[Collected data entries]
■ ■ ■ ■

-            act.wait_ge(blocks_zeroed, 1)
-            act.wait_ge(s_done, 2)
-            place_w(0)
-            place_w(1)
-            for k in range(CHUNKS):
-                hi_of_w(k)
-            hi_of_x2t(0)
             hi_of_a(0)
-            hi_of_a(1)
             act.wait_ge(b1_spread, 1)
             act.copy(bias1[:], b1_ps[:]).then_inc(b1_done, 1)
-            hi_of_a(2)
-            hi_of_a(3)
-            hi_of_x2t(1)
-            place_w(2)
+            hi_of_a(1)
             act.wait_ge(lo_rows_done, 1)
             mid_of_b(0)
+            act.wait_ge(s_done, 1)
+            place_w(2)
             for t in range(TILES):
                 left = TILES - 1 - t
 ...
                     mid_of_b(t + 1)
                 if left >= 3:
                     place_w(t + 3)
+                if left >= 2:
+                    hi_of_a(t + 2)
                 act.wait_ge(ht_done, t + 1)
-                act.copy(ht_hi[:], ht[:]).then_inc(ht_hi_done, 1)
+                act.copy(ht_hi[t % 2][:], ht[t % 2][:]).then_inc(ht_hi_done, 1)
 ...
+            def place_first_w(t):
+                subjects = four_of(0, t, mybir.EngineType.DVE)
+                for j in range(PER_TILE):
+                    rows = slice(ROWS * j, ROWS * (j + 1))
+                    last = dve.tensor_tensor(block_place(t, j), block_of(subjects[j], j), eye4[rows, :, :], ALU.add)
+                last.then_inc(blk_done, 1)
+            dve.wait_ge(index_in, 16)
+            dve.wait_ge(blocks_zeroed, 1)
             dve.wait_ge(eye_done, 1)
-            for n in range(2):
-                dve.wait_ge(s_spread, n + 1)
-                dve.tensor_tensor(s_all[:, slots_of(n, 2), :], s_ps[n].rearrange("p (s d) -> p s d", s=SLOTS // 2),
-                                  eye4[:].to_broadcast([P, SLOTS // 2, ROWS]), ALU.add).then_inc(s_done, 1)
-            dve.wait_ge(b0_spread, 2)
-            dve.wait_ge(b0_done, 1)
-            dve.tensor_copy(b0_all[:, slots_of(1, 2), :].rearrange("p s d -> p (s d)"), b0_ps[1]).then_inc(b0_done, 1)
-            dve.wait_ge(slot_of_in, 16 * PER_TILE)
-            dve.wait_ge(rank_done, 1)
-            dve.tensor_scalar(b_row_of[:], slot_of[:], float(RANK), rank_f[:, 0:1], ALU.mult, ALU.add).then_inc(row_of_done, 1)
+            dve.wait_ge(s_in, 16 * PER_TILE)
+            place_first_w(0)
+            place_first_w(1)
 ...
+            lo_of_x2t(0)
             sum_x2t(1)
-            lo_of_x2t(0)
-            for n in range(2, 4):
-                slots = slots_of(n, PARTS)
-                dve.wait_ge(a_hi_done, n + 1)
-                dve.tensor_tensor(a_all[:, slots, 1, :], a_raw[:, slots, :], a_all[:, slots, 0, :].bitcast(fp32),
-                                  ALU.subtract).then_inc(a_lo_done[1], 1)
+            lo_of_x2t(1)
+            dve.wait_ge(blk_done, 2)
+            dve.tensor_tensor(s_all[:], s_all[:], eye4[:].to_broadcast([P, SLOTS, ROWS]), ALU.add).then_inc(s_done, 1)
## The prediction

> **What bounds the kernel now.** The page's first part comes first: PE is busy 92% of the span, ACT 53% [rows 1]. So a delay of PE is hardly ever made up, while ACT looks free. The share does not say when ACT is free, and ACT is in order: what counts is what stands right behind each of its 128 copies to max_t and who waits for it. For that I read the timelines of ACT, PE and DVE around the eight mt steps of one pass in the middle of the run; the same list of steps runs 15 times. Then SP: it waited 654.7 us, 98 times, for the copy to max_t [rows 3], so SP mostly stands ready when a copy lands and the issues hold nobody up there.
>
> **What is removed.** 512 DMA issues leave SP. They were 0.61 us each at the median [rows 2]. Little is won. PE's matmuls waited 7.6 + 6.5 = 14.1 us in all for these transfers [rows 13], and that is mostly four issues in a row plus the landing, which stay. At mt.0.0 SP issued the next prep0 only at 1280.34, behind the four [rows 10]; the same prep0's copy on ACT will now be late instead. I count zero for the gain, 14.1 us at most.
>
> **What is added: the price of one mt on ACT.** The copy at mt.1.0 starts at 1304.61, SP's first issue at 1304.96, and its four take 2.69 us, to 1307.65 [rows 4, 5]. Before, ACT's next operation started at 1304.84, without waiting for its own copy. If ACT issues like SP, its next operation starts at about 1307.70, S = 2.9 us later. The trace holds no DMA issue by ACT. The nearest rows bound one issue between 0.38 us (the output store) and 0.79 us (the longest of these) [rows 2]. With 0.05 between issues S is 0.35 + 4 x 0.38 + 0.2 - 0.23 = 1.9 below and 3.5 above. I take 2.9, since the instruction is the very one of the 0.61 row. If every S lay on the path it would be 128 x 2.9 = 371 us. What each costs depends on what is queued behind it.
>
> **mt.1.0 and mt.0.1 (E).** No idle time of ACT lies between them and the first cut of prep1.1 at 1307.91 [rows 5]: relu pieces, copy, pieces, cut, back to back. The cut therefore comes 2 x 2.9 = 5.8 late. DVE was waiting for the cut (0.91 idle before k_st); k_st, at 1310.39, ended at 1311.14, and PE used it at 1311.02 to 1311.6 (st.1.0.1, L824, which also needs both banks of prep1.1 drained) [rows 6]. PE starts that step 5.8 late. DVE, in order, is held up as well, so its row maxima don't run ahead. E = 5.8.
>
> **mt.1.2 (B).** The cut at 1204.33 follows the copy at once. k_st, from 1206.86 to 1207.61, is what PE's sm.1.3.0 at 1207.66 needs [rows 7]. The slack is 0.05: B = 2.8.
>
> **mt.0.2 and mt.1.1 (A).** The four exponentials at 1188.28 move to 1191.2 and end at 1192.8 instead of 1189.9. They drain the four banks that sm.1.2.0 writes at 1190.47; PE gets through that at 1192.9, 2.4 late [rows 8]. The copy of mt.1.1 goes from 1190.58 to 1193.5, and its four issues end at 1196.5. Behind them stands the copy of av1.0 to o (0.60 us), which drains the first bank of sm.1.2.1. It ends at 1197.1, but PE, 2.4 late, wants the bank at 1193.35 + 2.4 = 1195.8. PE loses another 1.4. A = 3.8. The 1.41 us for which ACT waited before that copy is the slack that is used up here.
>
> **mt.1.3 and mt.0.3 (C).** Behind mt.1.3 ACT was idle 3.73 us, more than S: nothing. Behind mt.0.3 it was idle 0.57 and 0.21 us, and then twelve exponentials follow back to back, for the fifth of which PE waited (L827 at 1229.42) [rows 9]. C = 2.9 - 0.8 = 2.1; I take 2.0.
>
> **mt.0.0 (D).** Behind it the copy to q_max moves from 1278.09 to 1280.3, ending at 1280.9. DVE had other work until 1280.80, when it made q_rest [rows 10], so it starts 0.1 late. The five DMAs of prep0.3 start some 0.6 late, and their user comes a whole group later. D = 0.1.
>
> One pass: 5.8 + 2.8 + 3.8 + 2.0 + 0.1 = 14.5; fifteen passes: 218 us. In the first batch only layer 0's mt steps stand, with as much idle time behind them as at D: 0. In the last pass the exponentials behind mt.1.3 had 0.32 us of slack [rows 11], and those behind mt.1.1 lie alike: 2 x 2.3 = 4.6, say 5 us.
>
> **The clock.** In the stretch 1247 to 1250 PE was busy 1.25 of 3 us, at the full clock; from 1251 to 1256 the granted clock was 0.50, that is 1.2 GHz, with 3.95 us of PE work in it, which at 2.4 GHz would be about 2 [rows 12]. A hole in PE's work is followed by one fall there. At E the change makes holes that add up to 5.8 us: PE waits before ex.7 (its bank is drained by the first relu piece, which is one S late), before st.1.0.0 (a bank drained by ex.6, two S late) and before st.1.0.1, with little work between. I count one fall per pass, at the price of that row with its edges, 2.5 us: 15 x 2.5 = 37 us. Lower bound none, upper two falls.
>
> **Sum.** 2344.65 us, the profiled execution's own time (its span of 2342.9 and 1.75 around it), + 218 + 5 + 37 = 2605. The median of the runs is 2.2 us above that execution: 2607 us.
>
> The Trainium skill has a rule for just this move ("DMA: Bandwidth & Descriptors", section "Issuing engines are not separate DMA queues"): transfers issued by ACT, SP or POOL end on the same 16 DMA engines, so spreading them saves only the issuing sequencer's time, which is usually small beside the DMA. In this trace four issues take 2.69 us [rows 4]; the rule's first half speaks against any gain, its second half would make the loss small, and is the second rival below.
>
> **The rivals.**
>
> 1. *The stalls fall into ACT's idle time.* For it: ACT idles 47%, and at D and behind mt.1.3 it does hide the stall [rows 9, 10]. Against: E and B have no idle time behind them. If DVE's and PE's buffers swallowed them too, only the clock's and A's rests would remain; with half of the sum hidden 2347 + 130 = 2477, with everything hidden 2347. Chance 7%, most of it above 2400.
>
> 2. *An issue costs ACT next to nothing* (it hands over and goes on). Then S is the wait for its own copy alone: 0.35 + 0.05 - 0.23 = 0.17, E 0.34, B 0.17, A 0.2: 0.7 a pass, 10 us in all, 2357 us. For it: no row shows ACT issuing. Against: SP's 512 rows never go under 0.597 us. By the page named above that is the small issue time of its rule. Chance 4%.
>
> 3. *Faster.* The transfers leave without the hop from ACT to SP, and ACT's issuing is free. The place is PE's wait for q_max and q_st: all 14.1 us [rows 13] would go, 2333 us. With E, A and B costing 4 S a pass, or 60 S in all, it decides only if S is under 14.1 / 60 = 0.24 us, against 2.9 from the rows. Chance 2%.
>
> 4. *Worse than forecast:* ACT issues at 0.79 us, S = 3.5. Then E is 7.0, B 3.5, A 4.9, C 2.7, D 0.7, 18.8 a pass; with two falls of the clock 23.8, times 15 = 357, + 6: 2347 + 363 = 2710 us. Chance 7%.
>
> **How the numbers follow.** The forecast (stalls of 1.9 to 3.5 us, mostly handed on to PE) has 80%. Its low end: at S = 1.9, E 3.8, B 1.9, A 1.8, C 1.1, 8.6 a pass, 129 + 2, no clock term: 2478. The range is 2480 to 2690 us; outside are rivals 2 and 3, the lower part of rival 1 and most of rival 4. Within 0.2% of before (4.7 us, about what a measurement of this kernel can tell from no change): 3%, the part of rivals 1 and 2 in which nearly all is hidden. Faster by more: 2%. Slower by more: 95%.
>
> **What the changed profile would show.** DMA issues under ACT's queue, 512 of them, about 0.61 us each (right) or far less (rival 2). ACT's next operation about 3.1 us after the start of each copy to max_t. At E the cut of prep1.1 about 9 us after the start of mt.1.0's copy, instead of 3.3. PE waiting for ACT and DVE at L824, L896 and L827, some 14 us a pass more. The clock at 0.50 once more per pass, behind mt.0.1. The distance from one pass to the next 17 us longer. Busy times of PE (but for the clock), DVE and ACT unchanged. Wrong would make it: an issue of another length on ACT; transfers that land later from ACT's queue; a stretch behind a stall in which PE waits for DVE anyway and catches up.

■ ■ ■ ■

• Task brief: Please give back only the lines between the first line of the entries and the line with "mid_of_b(t + 1)", both ends included, word for word.

• Output below:
-            act.wait_ge(blocks_zeroed, 1)
-            act.wait_ge(s_done, 2)
-            place_w(0)
-            place_w(1)
-            for k in range(CHUNKS):
-                hi_of_w(k)
-            hi_of_x2t(0)
             hi_of_a(0)
-            hi_of_a(1)
             act.wait_ge(b1_spread, 1)
             act.copy(bias1[:], b1_ps[:]).then_inc(b1_done, 1)
-            hi_of_a(2)
-            hi_of_a(3)
-            hi_of_x2t(1)
-            place_w(2)
+            hi_of_a(1)
             act.wait_ge(lo_rows_done, 1)
             mid_of_b(0)
+            act.wait_ge(s_done, 1)
+            place_w(2)
             for t in range(TILES):
                 left = TILES - 1 - t
 ...
                     mid_of_b(t + 1)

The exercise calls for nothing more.